Records from a collection:
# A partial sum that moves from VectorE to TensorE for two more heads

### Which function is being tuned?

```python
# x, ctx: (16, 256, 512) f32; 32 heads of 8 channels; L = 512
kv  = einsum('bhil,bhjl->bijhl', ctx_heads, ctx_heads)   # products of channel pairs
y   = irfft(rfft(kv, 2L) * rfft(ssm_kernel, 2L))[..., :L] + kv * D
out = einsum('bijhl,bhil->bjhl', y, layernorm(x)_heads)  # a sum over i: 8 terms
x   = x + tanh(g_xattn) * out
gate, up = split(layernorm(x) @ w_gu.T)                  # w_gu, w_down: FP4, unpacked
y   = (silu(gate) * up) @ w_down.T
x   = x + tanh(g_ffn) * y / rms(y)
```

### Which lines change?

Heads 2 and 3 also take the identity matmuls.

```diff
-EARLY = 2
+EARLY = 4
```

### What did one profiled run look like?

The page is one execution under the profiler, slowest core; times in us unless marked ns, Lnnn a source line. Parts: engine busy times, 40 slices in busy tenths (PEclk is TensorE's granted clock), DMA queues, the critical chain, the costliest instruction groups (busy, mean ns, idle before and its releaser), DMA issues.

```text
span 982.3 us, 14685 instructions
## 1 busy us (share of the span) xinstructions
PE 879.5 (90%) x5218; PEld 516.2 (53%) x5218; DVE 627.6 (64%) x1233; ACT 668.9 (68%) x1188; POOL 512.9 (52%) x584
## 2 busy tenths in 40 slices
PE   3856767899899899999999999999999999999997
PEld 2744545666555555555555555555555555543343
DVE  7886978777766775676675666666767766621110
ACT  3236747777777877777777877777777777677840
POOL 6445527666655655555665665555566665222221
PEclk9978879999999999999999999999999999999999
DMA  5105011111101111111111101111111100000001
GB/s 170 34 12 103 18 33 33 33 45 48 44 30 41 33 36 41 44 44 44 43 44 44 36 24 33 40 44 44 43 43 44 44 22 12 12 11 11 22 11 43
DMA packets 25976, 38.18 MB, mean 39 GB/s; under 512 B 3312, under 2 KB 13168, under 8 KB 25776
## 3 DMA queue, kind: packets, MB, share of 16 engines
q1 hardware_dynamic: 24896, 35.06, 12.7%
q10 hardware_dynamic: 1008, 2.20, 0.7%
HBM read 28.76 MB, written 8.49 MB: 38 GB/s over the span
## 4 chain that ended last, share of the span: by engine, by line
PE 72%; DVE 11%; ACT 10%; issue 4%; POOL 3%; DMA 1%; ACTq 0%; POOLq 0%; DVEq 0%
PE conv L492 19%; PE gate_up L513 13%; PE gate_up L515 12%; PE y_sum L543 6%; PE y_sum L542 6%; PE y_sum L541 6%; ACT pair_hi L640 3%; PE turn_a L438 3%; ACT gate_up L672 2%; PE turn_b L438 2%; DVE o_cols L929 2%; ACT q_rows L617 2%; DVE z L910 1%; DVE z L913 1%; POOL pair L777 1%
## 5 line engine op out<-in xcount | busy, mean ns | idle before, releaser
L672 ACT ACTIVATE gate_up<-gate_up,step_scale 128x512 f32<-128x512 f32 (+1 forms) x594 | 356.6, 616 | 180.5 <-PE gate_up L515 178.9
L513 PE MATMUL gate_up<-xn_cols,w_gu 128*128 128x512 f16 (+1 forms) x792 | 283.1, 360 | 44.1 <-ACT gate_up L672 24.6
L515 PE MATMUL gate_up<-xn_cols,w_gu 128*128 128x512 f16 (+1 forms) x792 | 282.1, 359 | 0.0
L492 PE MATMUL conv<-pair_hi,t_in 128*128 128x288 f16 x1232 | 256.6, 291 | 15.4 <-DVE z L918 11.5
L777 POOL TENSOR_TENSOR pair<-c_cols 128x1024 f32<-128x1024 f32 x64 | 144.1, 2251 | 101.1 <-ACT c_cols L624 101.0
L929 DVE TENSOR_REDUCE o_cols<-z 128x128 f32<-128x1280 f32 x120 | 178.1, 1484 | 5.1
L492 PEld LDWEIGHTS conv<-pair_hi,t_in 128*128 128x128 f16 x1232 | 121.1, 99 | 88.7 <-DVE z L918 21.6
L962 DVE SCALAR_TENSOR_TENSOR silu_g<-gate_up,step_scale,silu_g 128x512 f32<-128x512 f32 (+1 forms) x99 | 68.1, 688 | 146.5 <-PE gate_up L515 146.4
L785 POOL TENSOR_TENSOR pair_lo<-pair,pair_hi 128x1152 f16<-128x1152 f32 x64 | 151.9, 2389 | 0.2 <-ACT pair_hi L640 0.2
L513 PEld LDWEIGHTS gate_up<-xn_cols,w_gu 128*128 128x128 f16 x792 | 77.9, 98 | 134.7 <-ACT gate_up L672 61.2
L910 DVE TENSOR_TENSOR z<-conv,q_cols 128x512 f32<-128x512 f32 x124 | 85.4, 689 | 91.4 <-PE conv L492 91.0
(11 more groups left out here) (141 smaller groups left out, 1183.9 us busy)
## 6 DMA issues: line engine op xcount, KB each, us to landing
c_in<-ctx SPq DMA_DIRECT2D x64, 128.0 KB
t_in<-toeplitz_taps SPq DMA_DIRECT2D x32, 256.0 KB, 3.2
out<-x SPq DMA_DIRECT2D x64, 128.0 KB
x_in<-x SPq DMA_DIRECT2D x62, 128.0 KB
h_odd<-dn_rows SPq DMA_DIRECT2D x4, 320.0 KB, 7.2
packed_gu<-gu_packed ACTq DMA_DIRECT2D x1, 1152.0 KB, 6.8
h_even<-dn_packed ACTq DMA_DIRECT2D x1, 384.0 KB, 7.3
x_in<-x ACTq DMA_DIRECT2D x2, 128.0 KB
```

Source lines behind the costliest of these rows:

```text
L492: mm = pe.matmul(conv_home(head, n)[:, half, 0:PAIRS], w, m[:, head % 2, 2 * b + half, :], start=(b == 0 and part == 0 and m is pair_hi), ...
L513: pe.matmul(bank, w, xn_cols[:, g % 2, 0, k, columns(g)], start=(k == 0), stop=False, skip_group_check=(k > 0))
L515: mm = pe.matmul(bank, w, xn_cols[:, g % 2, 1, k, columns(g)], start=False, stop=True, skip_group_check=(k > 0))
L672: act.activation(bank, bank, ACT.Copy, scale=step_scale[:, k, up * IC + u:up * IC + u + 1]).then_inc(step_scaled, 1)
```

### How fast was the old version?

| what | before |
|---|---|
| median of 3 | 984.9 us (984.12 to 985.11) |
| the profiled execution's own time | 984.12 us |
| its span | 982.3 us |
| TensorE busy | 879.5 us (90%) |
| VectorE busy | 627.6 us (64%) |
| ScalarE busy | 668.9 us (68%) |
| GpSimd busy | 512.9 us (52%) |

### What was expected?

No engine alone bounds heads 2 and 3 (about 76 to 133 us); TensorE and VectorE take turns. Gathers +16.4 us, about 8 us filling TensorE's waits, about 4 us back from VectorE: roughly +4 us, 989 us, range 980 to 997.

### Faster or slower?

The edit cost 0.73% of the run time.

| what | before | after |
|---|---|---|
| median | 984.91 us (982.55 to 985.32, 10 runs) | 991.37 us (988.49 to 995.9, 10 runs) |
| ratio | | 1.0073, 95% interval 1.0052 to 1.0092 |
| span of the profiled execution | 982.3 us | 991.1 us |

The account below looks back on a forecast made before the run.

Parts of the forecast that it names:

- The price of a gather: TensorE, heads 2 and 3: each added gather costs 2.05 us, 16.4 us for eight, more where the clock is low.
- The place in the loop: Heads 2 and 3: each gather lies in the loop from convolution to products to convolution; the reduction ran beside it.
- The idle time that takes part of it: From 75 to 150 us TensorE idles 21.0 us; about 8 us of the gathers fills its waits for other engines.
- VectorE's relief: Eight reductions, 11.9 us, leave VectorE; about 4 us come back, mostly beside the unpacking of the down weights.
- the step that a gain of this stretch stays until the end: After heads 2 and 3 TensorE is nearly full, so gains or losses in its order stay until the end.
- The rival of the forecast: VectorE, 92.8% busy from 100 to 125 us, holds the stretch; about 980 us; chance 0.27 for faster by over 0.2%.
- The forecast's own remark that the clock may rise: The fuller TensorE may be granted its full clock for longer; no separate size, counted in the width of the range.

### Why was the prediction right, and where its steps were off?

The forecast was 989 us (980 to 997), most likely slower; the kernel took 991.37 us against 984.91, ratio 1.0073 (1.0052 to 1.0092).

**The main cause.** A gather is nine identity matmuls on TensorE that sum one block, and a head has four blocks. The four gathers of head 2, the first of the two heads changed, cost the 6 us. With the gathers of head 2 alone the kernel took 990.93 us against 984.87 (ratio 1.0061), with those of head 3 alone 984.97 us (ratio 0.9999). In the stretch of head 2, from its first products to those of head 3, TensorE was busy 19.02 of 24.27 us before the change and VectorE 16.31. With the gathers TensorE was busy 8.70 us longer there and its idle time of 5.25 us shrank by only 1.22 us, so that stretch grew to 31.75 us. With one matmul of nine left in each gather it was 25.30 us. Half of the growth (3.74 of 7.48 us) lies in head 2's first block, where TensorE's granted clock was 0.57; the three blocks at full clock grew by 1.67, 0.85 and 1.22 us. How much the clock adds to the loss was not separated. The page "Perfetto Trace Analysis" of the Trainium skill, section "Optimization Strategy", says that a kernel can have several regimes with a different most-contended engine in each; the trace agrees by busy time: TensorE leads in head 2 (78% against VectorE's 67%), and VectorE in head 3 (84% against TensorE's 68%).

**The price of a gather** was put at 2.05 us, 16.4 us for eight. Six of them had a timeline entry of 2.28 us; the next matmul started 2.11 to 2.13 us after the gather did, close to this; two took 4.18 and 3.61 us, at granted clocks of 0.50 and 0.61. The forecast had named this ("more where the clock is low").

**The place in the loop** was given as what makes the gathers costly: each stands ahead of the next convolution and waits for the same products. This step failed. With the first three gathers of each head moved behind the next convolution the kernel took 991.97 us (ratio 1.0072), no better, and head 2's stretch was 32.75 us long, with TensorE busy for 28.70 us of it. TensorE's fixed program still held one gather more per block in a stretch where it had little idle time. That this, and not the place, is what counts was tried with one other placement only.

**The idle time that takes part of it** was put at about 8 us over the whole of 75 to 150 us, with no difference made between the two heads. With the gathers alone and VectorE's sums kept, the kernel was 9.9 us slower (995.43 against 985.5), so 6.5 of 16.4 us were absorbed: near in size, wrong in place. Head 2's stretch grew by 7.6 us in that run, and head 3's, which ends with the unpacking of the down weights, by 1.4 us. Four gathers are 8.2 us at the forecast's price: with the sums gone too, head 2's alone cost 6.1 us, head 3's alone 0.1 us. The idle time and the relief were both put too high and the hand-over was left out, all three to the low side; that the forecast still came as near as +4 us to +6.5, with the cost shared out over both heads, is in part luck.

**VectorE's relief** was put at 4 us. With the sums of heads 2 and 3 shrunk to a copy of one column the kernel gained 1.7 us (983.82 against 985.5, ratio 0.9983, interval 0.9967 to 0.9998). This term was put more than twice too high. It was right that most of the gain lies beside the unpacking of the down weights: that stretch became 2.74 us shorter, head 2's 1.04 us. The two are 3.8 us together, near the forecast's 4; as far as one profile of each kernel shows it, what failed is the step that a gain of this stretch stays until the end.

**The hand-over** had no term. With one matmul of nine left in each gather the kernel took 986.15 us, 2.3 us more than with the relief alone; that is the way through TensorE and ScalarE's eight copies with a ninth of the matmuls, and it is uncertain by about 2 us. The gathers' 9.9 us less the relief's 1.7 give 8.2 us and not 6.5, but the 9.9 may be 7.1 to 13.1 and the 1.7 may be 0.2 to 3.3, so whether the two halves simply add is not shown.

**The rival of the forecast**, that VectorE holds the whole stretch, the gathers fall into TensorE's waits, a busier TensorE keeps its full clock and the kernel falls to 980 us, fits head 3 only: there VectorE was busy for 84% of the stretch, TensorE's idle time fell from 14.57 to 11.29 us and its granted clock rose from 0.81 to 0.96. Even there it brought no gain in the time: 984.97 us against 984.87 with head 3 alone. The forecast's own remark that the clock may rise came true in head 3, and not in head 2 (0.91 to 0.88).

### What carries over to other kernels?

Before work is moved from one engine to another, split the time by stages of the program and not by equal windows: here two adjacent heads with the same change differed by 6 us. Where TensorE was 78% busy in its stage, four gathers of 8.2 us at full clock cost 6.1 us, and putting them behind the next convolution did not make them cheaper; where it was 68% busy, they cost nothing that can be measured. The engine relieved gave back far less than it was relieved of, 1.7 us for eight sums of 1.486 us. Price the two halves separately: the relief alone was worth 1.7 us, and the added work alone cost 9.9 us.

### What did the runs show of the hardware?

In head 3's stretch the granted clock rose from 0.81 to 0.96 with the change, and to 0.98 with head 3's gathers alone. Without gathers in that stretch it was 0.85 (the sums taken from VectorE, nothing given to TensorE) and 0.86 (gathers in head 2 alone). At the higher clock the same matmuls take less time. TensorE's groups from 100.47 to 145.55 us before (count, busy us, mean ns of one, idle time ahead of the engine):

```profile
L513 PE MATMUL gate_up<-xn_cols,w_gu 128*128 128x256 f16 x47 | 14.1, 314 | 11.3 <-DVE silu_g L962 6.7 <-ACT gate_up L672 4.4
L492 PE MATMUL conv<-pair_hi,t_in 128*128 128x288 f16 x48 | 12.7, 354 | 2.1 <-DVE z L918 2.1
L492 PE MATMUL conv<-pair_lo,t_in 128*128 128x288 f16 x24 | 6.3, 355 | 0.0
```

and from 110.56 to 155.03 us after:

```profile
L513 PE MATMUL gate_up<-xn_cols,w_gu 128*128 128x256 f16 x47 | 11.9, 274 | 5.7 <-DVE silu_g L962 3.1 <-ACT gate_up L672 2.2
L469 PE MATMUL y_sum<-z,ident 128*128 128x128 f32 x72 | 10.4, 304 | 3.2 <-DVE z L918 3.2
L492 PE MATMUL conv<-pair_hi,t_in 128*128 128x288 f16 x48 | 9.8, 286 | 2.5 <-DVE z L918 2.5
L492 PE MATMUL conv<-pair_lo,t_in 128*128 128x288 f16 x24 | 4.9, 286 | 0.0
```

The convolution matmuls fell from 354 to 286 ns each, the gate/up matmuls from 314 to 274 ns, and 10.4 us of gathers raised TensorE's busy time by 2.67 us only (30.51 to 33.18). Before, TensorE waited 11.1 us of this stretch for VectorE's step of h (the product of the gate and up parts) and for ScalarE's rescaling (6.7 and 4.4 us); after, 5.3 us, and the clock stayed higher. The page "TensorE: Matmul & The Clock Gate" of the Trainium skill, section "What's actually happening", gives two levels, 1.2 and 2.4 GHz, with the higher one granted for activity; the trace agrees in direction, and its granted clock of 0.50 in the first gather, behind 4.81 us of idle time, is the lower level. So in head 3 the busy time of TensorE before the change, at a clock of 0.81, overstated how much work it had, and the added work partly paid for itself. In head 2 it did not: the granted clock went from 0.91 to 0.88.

YOUR TASK: Look for the string "execution" in the records, and copy every line where it is found.

TASK SOLUTION:
The page is one execution under the profiler, slowest core; times in us unless marked ns, Lnnn a source line. Parts: engine busy times, 40 slices in busy tenths (PEclk is TensorE's granted clock), DMA queues, the critical chain, the costliest instruction groups (busy, mean ns, idle before and its releaser), DMA issues.
| the profiled execution's own time | 984.12 us |
| span of the profiled execution | 982.3 us | 991.1 us |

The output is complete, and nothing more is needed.